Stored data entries
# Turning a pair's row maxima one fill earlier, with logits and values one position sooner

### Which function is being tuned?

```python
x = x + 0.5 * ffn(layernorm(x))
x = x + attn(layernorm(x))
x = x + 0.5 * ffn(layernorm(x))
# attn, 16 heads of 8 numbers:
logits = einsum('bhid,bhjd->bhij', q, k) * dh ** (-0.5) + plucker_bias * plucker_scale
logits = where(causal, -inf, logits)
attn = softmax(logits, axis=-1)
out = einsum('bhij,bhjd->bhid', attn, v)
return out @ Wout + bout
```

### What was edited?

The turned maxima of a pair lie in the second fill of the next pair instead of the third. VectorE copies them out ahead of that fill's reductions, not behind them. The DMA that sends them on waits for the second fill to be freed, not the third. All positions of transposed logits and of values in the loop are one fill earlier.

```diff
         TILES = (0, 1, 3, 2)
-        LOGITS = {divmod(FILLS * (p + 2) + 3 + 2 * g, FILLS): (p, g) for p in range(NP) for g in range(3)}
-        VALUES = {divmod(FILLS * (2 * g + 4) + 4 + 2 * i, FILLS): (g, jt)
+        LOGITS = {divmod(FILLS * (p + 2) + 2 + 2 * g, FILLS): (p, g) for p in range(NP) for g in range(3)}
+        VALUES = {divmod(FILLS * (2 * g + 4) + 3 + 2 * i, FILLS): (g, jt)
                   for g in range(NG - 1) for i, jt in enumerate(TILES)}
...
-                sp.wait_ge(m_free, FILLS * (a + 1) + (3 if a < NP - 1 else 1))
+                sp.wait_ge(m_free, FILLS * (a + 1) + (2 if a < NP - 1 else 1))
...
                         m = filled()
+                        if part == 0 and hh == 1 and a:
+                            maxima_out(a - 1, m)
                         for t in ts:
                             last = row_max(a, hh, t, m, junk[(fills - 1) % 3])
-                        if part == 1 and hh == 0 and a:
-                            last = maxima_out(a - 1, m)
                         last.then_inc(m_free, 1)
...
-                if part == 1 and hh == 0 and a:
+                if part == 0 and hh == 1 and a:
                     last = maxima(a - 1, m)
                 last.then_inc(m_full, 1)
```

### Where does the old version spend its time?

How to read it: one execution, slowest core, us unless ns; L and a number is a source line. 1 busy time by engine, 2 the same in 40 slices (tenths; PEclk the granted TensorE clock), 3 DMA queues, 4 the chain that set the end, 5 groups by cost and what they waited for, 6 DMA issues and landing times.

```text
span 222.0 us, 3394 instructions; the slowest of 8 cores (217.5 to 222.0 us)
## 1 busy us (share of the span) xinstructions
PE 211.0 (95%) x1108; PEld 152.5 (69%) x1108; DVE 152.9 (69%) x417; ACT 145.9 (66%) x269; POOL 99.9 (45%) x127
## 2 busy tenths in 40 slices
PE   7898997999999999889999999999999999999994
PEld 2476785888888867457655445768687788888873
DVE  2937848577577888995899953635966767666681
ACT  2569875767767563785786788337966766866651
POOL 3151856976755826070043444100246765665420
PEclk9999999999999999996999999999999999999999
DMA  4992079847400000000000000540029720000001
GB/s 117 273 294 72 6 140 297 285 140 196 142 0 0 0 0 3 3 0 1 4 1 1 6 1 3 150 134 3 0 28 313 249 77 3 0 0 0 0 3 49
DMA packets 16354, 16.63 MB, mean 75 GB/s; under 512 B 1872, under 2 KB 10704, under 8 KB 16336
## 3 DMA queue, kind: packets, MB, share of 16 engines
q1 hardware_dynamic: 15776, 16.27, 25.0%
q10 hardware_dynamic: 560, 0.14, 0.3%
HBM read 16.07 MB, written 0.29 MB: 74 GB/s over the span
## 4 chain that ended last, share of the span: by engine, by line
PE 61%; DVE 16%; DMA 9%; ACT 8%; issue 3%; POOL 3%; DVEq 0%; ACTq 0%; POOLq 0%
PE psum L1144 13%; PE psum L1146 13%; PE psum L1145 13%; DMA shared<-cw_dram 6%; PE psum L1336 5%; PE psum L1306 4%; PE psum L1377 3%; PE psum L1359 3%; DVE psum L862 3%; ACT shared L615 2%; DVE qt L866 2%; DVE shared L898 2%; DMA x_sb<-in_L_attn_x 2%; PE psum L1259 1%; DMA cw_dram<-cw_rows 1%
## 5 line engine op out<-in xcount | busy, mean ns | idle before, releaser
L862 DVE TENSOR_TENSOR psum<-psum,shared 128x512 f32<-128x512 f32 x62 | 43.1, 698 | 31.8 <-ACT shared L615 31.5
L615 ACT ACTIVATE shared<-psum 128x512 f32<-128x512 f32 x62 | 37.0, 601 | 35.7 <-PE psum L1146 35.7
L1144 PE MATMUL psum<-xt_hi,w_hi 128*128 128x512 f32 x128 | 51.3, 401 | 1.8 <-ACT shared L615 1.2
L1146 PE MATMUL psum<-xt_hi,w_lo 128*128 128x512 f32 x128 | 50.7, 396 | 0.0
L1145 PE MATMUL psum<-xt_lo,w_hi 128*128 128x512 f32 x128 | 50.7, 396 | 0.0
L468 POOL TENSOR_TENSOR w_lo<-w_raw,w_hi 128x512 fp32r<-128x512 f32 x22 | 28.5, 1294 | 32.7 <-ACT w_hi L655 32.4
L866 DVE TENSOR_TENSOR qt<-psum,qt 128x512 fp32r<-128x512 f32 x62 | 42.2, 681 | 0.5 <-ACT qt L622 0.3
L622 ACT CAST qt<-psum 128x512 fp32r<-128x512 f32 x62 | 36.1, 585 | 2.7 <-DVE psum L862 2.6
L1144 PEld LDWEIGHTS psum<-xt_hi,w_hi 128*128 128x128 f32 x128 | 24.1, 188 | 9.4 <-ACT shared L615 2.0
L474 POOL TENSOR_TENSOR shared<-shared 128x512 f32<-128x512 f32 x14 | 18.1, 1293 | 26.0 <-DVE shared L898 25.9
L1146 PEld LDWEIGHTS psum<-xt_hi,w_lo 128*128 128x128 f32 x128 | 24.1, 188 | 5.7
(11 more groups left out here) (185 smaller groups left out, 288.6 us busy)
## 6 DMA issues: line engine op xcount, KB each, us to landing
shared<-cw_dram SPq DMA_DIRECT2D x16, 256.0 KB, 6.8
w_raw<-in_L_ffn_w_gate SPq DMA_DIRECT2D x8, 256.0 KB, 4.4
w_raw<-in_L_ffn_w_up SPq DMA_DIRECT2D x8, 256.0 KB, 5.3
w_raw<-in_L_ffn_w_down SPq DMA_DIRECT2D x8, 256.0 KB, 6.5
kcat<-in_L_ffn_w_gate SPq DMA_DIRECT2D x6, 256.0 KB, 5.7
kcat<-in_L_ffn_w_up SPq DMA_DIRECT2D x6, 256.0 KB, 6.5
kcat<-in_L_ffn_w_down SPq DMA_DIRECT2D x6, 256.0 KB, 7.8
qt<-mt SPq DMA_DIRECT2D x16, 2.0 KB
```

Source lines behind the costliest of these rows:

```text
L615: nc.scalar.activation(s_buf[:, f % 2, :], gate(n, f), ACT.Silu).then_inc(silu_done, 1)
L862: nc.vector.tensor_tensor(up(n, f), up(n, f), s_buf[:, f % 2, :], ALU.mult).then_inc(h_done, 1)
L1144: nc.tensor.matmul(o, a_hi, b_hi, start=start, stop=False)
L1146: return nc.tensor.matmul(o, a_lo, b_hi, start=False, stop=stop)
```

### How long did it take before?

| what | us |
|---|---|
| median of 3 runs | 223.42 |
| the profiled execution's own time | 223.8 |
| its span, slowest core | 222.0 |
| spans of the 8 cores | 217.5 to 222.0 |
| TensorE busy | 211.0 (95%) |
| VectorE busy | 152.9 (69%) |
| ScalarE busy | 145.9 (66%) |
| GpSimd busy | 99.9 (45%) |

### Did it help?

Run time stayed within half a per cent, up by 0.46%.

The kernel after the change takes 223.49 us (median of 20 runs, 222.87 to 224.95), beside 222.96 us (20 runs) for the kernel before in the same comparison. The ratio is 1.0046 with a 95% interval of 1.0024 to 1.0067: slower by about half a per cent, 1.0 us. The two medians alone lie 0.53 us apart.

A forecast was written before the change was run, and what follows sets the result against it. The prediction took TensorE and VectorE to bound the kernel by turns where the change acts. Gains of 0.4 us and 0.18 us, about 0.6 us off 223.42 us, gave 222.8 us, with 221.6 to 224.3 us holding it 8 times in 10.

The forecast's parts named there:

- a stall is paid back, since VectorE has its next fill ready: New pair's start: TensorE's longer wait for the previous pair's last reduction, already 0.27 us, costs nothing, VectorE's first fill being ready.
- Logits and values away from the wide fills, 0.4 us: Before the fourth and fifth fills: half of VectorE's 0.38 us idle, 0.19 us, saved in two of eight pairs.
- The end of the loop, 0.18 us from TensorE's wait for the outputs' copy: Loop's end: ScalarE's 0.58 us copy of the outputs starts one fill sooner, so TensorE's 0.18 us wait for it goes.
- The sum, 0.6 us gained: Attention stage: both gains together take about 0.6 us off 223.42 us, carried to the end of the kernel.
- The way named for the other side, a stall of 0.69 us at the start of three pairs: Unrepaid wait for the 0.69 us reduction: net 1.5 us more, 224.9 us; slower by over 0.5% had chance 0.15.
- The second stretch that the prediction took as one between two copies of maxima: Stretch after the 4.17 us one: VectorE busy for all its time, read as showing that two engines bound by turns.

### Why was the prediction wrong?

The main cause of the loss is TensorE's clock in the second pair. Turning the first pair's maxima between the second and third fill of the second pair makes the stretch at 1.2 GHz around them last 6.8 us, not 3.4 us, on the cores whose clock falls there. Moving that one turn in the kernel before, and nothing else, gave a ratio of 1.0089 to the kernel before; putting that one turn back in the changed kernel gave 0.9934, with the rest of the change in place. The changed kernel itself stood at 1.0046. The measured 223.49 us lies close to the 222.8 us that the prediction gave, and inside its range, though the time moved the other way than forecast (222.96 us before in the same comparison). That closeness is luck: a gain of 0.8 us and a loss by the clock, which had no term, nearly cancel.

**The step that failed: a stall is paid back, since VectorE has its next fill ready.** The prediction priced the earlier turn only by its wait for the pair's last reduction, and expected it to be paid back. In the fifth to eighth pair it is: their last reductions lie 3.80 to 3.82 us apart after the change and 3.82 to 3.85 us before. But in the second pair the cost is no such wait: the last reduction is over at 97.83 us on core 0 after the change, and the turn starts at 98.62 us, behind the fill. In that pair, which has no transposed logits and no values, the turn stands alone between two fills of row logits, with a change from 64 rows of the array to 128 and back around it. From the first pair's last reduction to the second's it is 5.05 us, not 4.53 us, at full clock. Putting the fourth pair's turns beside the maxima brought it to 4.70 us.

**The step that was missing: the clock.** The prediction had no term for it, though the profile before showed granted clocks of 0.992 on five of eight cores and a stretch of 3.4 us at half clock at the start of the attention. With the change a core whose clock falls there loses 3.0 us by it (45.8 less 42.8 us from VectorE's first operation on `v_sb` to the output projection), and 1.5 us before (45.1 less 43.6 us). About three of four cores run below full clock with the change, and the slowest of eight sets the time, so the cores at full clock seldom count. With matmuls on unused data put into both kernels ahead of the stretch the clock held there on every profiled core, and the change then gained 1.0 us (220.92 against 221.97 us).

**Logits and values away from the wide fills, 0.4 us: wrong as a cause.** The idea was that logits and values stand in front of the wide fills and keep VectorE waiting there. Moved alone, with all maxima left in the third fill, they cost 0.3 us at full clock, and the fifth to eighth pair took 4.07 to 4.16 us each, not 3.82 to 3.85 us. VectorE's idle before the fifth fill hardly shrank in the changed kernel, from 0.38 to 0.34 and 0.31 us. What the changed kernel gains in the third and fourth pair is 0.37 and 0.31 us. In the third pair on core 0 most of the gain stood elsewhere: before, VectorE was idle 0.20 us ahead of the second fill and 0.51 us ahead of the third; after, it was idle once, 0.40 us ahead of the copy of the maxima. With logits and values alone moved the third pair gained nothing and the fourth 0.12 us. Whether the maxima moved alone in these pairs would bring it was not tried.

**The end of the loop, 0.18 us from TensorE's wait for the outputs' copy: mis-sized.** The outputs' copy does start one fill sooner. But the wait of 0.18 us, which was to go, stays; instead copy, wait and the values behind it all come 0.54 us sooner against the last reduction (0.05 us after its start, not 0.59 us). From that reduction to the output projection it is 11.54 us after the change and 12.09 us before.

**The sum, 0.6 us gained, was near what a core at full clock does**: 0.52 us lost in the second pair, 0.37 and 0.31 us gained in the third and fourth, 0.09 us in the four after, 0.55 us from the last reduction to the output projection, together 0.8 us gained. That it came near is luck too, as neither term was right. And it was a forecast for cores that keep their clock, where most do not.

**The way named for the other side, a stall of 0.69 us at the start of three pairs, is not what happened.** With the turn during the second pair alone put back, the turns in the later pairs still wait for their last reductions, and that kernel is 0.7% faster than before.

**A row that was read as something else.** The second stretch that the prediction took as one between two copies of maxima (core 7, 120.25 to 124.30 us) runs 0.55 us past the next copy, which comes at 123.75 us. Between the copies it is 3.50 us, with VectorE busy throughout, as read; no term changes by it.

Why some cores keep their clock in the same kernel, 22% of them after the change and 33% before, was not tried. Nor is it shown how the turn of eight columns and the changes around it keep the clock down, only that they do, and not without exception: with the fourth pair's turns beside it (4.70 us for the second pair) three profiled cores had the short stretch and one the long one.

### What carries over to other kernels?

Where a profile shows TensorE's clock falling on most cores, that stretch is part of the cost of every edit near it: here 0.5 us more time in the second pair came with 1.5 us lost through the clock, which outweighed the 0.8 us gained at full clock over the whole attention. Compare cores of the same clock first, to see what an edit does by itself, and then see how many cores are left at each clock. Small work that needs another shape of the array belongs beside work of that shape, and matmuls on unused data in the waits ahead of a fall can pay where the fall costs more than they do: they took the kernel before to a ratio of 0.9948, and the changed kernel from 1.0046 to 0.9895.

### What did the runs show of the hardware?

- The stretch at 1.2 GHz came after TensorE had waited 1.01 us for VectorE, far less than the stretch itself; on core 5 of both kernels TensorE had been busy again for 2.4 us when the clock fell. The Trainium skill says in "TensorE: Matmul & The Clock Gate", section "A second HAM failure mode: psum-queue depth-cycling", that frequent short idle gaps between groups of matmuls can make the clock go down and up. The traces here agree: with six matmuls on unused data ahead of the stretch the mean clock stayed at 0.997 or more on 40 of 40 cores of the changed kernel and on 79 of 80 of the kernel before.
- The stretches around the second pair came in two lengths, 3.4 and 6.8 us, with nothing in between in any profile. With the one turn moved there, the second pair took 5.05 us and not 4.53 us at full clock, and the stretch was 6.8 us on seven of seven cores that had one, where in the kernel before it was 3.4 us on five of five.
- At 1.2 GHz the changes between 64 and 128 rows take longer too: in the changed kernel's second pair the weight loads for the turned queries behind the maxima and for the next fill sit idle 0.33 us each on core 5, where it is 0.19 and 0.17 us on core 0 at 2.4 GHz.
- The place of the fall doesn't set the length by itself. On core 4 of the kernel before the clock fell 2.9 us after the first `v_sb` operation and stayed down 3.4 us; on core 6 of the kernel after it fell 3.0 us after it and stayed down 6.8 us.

**Aim of the exercise:** Write out exactly the lines above from the line with "- The end of" through the line with "### Why was the prediction wrong?", both of them included, and leave out all other lines.

**The answer:**
- The end of the loop, 0.18 us from TensorE's wait for the outputs' copy: Loop's end: ScalarE's 0.58 us copy of the outputs starts one fill sooner, so TensorE's 0.18 us wait for it goes.
- The sum, 0.6 us gained: Attention stage: both gains together take about 0.6 us off 223.42 us, carried to the end of the kernel.
- The way named for the other side, a stall of 0.69 us at the start of three pairs: Unrepaid wait for the 0.69 us reduction: net 1.5 us more, 224.9 us; slower by over 0.5% had chance 0.15.
- The second stretch that the prediction took as one between two copies of maxima: Stretch after the 4.17 us one: VectorE busy for all its time, read as showing that two engines bound by turns.

### Why was the prediction wrong?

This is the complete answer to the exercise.